Ah, voilà qui fait plaisir, Haydn ! Very Happy mes amis et moi ne comprenions pas l'accueil glacial réservé à la Abbagnato à la fin du spectacle, je crois bien avoir été le seul à oser un "brava" au milieu d'applaudissements juste "polis". La pauvre avait d'ailleurs l'air déçue (j'étais au 3e rang, je ne ratais rien des visages... Laughing )
Je l'ai moi aussi trouvée époustouflante. Quel tempérament, quel feu ! un moment particulièrement spectaculaire a été son affrontement avec Aurélie Dupont au 2e tableau du 1e acte, même la belle Aurélie s'est transformée en furie embrasée, c'était vraiment impressionnant, on se serait cru ds les duos Aida-Amneris chez Verdi. Du grand théâtre.

Un autre moment que je ne suis pas prêt d'oublier est le regard d'Acosta quand on lui présente Gamzatti : en moins de 15 secondes il passe par tous les états, à la fois méprisant et séduit, conquérant et hésitant, en si peu de temps il a réussi à donner une ambiguité à cette relation Solor-Gamzatti que je n'avais encore jamais vu. Du grand Art, réussir à donner une consistance "psychologique" à Solor... (bon, là vous allez dire que j'exagère un peu... Laughing ) J'ai regretté que votre appareil photo n'ait pas pu immortaliser ce moment (il fallait d'ailleurs être placé côté gauche de la scène pour en profiter pleinement).
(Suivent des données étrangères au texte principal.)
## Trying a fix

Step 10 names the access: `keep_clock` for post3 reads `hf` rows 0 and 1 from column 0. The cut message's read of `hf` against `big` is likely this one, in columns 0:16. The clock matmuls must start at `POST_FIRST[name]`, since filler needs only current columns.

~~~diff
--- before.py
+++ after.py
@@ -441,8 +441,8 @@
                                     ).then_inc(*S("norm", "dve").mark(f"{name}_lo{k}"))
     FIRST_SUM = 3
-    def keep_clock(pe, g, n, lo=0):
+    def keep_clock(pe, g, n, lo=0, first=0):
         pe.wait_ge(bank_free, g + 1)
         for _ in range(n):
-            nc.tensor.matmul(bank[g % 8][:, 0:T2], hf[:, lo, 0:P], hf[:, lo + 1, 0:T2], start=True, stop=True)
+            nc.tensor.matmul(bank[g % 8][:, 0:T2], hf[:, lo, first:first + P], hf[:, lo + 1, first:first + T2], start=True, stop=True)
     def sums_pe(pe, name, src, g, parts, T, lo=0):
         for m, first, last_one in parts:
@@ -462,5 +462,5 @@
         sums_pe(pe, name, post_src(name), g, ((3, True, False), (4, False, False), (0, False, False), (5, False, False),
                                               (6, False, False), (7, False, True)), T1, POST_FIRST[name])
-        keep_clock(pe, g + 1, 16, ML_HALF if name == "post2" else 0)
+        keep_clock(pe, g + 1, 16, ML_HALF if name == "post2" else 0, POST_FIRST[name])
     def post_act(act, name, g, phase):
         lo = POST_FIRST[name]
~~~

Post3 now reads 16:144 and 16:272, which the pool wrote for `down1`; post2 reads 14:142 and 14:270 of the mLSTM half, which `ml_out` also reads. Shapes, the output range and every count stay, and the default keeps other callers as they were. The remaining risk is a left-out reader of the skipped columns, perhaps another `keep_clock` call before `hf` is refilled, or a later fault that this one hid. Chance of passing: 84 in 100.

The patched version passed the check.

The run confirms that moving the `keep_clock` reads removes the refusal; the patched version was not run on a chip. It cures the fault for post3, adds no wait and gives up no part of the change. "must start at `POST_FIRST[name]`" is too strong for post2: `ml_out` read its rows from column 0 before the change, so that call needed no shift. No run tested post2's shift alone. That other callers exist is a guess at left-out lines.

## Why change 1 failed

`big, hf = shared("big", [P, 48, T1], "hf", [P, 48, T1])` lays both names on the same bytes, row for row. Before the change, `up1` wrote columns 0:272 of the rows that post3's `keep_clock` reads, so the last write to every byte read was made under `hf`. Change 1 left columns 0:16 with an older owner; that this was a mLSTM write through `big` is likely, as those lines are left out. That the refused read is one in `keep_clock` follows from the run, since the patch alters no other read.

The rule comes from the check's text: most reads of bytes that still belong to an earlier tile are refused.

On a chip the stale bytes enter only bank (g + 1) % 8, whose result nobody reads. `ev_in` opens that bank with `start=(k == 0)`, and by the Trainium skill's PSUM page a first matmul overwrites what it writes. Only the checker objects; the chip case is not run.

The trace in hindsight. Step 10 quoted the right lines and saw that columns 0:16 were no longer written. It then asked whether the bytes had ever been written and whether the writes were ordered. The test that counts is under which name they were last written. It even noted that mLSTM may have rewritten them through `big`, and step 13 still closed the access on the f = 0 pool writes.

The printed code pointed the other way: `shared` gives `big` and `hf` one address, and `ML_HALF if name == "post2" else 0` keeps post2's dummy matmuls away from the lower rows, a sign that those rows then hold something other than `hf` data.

En revanche je vous trouve trop dur concernant le duo qu'Acosta forme avec Aurélie Dupont. Hésitant au 1er acte certes (mais comment ne pas l'être entre partenaires peu habitués à danser ensemble), mais à l'inverse j'ai eu l'impression qu'à son contact Aurélie s'est littéralement surpassée : actrice jusqu'au bout des doigts (ce qu'elle n'est pas toujours d'autres soirs), romantique, douce, concernée par son rôle de la 1e à la dernière minute. Pour la première fois j'ai compris que la Bayadère était un ballet romantique, ce que la Zakharova en 2002 n'avait pas laissé transparaître avec sa perfection glacée trop académique à mon goût.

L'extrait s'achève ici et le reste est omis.